Stored data entries:
'''
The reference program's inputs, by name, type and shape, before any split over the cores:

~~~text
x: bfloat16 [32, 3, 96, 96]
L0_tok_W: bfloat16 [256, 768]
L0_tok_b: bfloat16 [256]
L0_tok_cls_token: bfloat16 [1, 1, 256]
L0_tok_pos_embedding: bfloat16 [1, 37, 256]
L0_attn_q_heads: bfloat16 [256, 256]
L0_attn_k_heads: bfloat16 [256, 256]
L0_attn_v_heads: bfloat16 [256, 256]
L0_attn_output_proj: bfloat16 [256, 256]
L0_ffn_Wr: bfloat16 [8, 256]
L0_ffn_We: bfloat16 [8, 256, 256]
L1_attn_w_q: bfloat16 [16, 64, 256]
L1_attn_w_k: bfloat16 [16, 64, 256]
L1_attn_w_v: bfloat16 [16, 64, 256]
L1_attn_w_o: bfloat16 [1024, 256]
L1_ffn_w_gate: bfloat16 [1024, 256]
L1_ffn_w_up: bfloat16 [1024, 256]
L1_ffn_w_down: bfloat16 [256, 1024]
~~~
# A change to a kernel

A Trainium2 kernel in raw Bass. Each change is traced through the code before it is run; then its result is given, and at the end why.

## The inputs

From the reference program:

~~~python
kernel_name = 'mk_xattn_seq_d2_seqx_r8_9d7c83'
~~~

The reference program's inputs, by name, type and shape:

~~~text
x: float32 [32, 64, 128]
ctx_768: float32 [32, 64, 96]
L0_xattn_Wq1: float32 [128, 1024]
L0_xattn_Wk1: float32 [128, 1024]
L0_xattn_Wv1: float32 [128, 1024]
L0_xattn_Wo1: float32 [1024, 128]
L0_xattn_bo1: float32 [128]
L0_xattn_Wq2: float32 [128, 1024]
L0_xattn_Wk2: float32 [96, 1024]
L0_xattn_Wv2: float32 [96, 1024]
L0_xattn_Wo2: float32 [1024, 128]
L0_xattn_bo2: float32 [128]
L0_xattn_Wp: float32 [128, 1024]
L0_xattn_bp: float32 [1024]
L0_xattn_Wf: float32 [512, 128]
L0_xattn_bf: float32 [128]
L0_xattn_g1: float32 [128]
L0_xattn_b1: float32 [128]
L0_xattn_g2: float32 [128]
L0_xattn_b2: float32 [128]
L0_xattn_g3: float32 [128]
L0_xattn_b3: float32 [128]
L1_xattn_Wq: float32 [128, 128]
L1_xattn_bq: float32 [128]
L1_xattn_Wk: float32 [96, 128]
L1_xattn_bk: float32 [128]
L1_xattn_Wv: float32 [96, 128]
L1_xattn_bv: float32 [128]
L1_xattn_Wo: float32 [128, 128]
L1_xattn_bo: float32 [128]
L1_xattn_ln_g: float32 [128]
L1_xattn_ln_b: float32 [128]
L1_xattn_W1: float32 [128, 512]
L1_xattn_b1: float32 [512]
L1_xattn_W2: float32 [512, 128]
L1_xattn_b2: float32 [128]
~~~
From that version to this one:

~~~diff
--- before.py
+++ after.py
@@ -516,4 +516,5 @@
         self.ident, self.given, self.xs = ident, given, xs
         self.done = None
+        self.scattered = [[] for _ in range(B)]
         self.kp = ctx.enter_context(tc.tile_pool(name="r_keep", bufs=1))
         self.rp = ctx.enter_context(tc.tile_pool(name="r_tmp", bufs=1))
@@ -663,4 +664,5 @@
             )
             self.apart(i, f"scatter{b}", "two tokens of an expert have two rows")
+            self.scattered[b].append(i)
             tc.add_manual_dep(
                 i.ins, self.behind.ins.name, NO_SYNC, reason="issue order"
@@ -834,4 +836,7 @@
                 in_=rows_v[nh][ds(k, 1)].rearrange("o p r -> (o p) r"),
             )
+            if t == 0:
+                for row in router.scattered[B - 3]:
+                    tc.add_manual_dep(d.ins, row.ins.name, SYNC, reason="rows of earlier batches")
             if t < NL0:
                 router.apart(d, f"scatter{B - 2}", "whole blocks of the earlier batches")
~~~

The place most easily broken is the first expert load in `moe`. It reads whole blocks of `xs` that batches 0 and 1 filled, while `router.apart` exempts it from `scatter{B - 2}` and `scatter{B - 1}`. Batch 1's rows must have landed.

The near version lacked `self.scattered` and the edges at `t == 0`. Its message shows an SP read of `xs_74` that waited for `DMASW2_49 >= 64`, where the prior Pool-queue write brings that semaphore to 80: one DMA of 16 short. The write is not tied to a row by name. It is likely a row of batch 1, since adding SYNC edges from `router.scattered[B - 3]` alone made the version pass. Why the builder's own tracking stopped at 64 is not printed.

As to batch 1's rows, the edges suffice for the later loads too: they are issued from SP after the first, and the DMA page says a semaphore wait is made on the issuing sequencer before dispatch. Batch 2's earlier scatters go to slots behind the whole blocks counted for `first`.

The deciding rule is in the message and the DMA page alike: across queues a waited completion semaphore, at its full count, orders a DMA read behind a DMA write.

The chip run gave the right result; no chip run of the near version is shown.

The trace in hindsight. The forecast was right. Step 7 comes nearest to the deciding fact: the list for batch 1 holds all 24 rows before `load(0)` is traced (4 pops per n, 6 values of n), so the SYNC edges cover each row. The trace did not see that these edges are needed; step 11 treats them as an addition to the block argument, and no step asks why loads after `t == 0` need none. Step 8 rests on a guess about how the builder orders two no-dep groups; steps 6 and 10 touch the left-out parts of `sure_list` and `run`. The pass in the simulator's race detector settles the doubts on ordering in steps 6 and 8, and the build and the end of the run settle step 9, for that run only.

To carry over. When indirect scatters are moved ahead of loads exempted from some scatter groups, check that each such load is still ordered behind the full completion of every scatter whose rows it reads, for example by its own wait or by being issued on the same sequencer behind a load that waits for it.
'''
Work required
Both end lines included, restate word for word the lines above from the line with "kernel_name = 'mk_xattn_seq_d2_seqx_r8_9d7c83'" to the line with "L0_xattn_Wk1: float32 [128, 1024]", and nothing else.

Response box
kernel_name = 'mk_xattn_seq_d2_seqx_r8_9d7c83'
~~~

The reference program's inputs, by name, type and shape:

~~~text
x: float32 [32, 64, 128]
ctx_768: float32 [32, 64, 96]
L0_xattn_Wq1: float32 [128, 1024]
L0_xattn_Wk1: float32 [128, 1024]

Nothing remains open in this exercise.